[Records contained in a dataset]

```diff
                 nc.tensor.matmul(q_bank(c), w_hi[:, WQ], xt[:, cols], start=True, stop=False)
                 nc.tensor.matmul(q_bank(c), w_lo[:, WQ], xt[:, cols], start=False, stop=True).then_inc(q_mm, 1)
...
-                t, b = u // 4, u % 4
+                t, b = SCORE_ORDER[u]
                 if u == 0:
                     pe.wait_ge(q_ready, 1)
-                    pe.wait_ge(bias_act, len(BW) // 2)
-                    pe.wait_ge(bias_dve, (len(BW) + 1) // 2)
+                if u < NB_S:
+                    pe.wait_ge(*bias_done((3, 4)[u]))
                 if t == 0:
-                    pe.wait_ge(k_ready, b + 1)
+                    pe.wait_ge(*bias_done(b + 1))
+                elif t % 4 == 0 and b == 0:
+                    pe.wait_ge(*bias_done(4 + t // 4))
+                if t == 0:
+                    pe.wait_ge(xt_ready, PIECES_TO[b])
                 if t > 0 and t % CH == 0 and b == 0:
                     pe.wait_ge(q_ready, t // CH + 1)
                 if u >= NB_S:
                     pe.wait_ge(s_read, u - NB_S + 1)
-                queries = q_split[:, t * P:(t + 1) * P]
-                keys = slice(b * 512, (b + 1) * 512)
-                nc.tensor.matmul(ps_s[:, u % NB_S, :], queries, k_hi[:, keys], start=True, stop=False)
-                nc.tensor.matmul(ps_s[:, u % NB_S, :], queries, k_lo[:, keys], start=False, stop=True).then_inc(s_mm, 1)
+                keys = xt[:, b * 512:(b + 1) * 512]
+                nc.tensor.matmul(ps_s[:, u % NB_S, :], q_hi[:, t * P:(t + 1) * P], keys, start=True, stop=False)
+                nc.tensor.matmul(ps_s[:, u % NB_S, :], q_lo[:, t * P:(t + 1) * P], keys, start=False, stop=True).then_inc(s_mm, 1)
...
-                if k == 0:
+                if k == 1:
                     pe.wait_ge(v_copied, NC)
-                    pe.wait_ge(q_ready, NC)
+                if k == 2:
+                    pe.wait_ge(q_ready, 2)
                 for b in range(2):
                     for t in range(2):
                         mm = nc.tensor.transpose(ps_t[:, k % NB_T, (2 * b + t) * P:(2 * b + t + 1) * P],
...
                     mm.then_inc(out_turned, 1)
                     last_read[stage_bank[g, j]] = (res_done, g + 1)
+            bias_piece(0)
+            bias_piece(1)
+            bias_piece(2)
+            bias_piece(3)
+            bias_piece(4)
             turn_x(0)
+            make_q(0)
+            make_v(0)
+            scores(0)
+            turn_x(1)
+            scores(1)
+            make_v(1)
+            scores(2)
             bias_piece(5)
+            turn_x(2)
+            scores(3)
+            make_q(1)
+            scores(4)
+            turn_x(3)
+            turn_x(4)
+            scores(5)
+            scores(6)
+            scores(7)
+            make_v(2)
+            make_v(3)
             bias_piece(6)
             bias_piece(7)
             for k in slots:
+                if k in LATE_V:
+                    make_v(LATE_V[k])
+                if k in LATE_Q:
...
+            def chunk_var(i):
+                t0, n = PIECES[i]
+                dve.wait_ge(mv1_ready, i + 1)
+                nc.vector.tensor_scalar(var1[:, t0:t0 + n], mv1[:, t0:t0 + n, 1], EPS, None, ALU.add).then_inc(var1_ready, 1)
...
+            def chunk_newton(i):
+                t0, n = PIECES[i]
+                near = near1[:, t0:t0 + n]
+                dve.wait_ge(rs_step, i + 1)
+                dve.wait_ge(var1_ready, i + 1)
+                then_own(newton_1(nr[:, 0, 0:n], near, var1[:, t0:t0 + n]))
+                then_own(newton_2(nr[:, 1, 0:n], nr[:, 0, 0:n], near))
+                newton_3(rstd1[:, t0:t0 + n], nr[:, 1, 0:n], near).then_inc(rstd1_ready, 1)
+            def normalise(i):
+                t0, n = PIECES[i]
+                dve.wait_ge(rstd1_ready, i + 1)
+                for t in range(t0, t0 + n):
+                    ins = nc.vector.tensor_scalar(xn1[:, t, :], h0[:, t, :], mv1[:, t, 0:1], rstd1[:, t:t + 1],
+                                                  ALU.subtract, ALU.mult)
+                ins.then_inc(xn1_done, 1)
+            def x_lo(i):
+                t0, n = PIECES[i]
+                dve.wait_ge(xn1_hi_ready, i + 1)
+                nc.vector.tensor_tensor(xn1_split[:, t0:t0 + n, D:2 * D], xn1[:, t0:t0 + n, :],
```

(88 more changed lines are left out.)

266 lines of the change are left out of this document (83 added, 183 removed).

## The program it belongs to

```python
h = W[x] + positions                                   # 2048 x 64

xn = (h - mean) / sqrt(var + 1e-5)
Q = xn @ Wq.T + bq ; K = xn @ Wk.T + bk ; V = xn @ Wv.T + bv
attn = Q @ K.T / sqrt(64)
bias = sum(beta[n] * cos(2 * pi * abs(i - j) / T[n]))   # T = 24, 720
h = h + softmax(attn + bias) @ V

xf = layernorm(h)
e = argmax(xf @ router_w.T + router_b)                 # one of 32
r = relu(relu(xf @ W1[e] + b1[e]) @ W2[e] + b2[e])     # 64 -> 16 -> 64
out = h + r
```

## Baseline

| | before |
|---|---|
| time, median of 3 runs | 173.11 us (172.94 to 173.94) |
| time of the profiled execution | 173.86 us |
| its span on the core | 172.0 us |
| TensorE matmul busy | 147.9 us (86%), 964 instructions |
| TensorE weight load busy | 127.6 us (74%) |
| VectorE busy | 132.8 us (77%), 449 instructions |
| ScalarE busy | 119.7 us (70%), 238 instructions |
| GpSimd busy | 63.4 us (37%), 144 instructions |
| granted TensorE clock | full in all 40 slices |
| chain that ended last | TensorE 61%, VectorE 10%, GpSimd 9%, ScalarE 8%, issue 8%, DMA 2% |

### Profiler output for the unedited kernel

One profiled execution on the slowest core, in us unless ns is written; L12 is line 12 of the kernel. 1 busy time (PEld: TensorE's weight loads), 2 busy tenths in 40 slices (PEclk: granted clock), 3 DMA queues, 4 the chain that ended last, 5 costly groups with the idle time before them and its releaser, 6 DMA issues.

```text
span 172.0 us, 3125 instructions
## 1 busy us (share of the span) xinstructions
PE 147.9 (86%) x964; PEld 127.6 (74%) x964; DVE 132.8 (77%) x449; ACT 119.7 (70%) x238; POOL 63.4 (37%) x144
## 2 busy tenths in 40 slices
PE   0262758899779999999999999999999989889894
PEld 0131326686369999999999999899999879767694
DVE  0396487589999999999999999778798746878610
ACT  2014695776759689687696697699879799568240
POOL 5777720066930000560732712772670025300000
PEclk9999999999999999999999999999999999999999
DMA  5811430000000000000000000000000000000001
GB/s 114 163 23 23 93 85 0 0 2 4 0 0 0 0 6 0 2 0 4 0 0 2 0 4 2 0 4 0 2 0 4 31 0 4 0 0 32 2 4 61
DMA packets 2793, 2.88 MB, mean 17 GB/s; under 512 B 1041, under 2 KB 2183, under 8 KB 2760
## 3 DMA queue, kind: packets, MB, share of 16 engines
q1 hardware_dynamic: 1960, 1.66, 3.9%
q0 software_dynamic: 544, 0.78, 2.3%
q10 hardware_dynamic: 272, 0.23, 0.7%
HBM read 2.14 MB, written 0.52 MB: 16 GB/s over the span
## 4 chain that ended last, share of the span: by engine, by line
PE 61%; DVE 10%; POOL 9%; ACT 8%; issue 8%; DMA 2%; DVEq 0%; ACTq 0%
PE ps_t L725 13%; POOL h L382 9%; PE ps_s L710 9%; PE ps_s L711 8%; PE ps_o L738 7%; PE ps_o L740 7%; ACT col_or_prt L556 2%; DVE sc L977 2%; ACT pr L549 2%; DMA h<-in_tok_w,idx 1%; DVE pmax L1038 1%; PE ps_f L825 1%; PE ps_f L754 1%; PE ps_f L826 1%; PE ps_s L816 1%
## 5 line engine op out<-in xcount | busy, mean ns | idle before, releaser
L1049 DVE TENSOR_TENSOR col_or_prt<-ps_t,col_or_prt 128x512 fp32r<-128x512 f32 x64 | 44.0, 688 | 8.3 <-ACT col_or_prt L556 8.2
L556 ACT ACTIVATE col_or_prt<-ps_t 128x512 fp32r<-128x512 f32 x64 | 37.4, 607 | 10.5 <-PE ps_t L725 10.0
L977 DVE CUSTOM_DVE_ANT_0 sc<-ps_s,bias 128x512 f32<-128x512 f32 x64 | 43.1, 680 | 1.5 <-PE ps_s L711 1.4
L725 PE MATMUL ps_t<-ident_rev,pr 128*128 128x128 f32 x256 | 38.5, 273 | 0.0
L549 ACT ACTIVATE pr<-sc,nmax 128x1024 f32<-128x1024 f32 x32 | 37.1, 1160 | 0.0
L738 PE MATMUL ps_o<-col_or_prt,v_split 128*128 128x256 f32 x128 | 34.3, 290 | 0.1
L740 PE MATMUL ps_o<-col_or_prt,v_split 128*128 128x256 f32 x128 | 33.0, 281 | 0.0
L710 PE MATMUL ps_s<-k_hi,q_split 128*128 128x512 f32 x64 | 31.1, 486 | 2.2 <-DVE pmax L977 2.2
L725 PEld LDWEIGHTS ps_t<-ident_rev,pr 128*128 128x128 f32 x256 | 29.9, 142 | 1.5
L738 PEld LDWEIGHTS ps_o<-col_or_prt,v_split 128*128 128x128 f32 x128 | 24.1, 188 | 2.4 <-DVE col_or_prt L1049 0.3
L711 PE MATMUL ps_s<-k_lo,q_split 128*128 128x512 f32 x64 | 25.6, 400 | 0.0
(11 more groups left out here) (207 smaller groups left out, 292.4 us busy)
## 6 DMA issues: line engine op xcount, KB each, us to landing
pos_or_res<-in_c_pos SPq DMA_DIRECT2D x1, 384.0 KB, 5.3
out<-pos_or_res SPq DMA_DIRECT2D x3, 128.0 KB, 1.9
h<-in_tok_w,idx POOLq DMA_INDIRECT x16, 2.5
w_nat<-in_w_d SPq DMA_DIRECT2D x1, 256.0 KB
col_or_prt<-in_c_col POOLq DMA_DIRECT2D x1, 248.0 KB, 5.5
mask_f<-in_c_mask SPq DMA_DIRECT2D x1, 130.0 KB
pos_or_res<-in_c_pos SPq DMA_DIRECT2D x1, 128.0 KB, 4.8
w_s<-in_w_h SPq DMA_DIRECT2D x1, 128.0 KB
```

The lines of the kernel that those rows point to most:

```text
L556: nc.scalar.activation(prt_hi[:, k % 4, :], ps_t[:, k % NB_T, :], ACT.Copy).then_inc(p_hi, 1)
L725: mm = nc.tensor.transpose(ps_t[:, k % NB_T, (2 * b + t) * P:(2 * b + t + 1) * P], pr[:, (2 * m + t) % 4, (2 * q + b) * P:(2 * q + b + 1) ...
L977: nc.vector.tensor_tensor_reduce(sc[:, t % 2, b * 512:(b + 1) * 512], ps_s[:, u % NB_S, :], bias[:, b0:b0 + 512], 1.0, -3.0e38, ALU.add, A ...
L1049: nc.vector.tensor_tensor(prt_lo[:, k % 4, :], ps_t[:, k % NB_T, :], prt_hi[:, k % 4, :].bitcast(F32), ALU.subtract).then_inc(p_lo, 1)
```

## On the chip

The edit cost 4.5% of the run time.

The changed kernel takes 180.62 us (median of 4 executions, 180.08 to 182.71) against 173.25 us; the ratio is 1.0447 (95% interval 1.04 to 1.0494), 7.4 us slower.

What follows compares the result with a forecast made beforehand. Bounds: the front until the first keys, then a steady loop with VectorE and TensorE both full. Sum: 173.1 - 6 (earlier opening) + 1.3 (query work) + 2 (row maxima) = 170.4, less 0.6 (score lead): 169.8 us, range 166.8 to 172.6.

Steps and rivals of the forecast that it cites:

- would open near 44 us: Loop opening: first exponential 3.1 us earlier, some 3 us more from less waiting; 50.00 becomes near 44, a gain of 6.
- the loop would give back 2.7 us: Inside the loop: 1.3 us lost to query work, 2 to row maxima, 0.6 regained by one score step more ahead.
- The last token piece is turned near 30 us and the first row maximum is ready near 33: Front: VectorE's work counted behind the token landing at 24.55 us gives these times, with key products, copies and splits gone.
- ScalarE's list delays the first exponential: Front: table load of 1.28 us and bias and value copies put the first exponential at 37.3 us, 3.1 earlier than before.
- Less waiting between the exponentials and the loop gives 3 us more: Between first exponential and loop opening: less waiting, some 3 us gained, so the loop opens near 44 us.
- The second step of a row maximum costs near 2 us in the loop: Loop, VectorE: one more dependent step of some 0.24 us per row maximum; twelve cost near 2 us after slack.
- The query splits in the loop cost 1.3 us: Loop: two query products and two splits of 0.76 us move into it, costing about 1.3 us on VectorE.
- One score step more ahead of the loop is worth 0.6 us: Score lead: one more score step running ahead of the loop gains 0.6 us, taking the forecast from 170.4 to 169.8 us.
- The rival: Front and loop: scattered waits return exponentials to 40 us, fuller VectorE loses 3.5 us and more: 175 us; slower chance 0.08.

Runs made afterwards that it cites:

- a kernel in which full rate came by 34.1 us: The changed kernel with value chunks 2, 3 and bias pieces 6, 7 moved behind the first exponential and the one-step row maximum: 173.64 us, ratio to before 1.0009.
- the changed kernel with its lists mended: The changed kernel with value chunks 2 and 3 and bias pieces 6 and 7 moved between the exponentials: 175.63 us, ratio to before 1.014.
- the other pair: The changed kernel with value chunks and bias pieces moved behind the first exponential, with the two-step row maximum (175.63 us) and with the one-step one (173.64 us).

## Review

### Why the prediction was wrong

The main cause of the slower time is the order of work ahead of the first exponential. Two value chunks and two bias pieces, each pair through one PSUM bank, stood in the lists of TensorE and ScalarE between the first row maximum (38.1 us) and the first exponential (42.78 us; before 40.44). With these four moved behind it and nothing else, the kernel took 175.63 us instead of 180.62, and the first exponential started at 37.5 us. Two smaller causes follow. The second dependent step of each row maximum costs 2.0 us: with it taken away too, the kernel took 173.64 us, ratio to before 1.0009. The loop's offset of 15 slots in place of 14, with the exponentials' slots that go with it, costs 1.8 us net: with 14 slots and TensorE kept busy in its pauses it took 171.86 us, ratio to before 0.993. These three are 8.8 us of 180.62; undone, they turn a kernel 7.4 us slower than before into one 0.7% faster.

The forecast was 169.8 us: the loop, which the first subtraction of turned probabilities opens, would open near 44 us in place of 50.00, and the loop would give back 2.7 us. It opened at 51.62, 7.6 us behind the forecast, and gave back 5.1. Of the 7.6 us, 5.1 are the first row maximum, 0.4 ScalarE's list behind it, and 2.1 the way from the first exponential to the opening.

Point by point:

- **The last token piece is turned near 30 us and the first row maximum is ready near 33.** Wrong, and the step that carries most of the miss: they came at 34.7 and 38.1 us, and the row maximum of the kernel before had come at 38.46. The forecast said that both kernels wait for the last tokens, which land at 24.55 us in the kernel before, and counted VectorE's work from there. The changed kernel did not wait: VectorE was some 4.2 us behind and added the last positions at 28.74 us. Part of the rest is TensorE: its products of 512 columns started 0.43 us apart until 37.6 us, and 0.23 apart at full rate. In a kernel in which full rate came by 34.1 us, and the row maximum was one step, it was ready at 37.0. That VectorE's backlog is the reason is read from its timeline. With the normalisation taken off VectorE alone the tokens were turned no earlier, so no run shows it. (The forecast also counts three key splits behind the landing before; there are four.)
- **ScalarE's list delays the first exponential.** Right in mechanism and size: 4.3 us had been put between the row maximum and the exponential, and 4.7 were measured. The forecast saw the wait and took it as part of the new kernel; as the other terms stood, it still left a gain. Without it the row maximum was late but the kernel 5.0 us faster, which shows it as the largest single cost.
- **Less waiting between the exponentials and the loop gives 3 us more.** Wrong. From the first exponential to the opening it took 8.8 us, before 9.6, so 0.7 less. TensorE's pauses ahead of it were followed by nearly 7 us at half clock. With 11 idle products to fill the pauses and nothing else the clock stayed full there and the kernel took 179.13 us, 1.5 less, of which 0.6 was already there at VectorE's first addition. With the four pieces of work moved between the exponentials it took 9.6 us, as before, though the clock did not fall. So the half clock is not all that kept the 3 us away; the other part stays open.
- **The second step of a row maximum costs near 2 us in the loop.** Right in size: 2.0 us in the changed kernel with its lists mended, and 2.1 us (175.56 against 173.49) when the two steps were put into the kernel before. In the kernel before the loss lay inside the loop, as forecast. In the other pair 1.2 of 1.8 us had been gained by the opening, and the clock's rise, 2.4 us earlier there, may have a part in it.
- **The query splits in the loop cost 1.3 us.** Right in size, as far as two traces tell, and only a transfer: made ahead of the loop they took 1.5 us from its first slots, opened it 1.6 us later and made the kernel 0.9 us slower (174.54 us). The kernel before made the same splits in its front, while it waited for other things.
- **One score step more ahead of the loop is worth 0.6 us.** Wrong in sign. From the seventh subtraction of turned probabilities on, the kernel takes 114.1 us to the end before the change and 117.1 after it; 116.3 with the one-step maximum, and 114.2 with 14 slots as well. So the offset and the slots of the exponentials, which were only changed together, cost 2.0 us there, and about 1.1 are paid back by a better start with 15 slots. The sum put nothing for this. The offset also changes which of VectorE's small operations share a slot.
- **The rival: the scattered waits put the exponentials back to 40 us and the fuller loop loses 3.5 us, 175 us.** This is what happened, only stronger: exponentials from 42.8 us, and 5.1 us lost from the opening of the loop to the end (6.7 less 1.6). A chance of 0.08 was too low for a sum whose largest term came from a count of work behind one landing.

__PROBLEM TO WORK ON__: If the word "lines" appears in a line above, copy that line.

__SOLUTION TO THE EXERCISE__:
(88 more changed lines are left out.)
266 lines of the change are left out of this document (83 added, 183 removed).
The lines of the kernel that those rows point to most:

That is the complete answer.